Androgen deprivation therapy has been the mainstay of the management of advanced prostate cancer for nearly 7 decades. Despite significant changes in patient presentation as a consequence of a ubiquitous screening paradigm, those patients not cured with local therapy have seen limited progress in management over the past several decades. Significant new insights into the biology of the AR have been translated into clinical developments with agents such as abiraterone acetate and MDV3100, both of which are currently in late-stage clinical development with ongoing human trials.
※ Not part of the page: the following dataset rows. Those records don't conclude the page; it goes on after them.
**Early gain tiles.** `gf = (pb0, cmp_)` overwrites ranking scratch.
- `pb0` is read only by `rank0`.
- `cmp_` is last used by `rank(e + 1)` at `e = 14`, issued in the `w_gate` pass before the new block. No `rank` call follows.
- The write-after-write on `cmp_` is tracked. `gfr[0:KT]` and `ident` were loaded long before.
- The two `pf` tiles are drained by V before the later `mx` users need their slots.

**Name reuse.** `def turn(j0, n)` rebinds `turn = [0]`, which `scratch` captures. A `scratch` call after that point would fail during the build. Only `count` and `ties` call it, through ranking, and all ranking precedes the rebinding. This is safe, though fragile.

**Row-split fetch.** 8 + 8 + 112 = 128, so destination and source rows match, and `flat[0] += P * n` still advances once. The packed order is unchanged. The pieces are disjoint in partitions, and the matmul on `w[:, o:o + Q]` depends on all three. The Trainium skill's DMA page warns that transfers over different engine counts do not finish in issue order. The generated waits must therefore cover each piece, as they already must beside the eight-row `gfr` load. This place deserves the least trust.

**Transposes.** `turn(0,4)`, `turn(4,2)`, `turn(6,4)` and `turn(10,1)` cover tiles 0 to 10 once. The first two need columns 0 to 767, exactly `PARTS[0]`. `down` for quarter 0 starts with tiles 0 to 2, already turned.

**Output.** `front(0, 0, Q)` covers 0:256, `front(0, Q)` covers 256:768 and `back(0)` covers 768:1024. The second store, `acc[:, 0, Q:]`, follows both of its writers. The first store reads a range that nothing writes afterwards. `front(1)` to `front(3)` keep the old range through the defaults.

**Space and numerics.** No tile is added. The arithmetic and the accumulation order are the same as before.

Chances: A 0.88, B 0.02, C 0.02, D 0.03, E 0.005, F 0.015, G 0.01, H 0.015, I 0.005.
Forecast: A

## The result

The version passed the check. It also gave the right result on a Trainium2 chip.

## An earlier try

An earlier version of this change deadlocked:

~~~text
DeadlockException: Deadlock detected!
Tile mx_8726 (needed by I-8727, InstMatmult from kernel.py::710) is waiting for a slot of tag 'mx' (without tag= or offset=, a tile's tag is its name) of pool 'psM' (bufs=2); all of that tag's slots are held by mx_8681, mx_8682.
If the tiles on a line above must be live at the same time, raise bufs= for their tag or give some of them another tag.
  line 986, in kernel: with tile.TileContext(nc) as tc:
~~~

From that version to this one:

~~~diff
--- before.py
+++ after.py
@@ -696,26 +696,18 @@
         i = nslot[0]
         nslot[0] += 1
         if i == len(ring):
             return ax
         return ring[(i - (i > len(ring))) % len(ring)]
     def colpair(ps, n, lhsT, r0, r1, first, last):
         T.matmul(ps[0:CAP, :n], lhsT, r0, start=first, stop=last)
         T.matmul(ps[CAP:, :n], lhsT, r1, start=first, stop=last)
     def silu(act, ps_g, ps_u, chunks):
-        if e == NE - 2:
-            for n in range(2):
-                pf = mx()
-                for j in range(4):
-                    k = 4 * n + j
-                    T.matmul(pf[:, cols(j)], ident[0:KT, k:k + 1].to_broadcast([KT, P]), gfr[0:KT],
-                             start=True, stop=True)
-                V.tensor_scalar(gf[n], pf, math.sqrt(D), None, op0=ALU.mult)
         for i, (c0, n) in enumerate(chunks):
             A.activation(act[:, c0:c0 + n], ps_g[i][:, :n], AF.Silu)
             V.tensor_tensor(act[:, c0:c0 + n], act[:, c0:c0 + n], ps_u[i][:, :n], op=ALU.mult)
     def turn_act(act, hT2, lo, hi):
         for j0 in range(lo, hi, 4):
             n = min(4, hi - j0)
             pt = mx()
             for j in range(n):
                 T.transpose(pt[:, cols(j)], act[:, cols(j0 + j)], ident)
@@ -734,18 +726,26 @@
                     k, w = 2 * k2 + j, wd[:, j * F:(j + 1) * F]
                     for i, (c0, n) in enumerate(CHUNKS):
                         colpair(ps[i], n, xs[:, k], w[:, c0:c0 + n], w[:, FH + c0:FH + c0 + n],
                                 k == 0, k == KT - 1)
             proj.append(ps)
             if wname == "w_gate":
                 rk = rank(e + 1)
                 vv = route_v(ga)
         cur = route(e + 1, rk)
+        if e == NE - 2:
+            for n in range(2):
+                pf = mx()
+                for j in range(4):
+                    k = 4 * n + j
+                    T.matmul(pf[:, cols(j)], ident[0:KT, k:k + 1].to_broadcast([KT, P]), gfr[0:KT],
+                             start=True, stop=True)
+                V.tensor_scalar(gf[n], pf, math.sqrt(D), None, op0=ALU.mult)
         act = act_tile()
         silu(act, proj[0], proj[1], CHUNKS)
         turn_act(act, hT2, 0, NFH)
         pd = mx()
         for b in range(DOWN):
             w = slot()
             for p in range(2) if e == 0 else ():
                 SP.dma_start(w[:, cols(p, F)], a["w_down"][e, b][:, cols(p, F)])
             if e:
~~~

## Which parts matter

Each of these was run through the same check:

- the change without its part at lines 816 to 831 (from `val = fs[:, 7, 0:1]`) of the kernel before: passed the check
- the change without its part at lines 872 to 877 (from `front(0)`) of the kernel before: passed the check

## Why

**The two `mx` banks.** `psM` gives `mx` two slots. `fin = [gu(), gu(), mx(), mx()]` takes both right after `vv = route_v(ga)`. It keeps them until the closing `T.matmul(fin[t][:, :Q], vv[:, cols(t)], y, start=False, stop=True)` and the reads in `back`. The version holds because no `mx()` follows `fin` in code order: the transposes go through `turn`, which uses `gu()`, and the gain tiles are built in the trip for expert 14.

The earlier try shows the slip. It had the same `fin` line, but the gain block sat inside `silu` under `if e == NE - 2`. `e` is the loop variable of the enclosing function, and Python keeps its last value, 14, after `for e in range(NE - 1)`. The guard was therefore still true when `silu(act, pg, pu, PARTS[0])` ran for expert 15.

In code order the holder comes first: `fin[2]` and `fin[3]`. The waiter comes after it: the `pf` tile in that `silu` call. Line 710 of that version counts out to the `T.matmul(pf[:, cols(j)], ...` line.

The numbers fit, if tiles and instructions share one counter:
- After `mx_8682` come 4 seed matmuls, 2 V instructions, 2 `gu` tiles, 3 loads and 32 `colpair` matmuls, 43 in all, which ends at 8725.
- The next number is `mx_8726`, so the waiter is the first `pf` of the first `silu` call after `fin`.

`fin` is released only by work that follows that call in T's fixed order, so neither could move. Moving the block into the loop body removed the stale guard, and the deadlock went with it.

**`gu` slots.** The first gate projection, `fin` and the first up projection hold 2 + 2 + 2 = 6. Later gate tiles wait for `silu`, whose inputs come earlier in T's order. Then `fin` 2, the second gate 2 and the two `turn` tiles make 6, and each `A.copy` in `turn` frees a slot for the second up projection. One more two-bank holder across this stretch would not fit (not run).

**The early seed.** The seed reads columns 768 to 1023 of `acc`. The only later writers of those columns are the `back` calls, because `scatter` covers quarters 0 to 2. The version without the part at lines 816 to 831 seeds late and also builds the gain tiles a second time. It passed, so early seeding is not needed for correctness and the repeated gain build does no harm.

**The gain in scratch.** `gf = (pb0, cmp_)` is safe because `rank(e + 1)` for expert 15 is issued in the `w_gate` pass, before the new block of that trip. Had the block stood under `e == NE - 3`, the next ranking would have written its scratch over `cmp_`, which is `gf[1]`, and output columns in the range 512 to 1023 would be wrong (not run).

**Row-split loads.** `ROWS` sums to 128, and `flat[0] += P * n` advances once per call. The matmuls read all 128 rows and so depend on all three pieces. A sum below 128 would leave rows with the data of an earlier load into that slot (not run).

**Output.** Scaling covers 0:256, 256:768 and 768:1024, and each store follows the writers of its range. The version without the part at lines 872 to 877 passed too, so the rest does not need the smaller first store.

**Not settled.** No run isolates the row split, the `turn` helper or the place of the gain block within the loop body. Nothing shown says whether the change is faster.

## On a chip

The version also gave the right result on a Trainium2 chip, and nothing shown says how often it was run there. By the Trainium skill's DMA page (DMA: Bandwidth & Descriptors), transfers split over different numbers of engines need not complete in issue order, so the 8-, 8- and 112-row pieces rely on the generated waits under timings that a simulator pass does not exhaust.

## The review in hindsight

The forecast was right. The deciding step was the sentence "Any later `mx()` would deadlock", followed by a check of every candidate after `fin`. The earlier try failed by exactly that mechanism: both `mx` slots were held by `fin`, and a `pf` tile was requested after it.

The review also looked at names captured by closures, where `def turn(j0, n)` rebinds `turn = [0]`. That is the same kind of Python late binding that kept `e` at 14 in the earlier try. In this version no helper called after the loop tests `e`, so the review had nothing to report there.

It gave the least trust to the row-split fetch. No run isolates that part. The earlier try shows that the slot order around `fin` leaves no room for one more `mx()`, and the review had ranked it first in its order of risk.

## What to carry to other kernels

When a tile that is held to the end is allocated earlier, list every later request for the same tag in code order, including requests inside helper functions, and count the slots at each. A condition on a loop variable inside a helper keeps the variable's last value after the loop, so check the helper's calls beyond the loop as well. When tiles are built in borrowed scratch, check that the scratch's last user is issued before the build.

Recent FDA approvals of sipuleucel-T (Provenge) and cabazitaxel (Jevtana) provide additional management options for patients with advanced prostate cancer.
The approval of new therapies is always associated with a subsequent learning curve. Adding agents such as MDV3100 and abiraterone acetate to our therapeutic armatorium will create opportunities and challenges. Determining how to optimally integrate these therapies into our management paradigm will require additional clinical trials. In addition, the added costs of multiple new therapies will need to be taken into consideration, given our evolving healthcare environment. Although the potential to evolve the management of CRPC into a chronic disease paradigm has not quite arrived, perhaps it is not as quixotic as it appeared to be just a short time ago.